(Material for the task)

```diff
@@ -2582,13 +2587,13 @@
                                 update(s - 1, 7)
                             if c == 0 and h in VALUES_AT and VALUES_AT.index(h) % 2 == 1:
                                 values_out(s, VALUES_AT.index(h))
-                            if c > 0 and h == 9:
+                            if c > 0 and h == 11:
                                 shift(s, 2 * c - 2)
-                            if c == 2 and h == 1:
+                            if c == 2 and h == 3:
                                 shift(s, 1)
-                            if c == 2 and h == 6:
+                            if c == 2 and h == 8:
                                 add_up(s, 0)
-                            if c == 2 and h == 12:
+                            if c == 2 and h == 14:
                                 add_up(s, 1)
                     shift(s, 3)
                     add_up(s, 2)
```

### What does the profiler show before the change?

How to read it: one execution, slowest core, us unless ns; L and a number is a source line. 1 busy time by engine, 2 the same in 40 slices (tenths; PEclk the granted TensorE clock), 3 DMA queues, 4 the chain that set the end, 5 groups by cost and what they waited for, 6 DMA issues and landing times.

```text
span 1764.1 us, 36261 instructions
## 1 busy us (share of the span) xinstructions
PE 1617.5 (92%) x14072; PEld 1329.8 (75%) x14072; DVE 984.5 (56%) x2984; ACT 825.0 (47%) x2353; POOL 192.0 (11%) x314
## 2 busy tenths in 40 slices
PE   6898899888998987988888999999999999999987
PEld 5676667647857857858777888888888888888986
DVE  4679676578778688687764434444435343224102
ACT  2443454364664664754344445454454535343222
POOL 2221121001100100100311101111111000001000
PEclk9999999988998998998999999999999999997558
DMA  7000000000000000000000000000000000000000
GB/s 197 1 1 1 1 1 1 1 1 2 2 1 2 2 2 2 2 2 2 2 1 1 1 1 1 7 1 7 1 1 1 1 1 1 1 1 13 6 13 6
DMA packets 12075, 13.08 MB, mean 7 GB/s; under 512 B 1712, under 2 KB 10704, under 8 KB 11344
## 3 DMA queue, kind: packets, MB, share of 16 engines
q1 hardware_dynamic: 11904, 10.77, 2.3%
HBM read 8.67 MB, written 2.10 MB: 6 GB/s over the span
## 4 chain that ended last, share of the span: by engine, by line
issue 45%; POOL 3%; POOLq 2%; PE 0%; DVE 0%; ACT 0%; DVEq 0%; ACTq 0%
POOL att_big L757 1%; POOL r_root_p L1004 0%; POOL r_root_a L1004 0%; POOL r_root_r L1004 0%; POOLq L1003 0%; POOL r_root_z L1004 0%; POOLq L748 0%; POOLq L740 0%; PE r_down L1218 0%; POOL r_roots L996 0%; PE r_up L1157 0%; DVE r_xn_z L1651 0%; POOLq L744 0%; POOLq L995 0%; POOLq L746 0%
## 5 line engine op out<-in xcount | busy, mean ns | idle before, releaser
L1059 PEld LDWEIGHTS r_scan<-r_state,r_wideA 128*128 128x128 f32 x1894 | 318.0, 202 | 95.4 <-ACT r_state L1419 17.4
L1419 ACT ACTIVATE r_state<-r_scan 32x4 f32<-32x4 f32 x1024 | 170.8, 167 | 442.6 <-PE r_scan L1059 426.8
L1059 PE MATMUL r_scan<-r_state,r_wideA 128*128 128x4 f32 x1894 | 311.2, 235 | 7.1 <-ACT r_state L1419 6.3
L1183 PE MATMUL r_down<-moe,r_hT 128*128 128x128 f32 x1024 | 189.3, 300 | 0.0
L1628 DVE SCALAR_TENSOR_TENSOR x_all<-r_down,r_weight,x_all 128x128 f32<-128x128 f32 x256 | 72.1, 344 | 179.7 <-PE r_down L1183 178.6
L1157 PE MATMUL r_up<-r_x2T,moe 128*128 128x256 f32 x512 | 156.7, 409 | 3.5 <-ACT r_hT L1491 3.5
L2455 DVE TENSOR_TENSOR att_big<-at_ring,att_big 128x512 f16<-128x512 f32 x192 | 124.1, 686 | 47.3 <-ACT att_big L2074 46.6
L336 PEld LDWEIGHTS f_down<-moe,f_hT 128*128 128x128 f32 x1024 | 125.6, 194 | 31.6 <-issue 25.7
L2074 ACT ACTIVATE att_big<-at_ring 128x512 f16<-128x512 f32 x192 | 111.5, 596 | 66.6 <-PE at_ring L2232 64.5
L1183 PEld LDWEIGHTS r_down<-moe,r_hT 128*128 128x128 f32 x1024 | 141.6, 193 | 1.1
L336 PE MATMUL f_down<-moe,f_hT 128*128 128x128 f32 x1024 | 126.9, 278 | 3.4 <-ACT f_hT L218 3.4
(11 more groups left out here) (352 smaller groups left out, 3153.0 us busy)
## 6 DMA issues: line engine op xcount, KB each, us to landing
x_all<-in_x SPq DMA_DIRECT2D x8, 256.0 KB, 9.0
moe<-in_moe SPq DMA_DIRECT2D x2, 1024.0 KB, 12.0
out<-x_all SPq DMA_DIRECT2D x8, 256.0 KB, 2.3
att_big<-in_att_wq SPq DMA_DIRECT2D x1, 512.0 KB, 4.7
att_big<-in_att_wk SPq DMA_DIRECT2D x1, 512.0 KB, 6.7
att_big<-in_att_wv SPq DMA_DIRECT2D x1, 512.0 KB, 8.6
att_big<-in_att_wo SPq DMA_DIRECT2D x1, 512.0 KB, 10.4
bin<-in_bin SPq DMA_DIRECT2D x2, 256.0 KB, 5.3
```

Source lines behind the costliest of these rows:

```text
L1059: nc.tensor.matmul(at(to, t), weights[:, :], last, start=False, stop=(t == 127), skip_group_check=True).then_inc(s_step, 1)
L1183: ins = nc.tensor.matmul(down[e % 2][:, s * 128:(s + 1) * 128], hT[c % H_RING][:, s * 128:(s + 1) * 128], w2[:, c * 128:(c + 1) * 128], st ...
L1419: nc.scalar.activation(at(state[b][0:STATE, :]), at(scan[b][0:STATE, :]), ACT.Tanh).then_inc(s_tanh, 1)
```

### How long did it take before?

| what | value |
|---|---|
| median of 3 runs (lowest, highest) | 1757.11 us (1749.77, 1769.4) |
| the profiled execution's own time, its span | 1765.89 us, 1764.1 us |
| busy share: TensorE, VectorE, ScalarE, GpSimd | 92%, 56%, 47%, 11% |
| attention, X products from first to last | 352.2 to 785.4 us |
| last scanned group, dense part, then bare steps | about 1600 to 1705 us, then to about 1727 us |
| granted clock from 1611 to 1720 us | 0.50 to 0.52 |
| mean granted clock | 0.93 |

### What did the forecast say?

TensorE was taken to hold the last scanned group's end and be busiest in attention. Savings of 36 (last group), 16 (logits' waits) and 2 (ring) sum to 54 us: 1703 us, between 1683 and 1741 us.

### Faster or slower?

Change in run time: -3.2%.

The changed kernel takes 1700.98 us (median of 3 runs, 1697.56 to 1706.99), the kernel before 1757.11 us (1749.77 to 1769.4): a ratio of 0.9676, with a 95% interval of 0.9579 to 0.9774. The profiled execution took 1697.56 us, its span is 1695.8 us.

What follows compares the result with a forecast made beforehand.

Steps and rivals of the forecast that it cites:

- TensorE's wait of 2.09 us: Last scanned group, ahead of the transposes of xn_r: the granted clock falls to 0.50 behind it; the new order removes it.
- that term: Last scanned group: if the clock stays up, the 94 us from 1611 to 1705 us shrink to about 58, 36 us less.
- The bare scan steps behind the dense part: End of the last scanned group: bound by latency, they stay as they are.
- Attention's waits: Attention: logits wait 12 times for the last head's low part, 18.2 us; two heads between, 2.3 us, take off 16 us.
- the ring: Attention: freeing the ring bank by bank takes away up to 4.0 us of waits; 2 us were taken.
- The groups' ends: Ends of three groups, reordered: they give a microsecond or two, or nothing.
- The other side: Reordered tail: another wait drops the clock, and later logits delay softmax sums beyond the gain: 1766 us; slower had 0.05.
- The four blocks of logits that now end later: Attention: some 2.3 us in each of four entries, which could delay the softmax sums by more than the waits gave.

(End Material for the task)

• _Problem statement_:
Going through the entries above, report how many lines include the string "runs". The number alone is the answer.

• _Exercise solution_:
2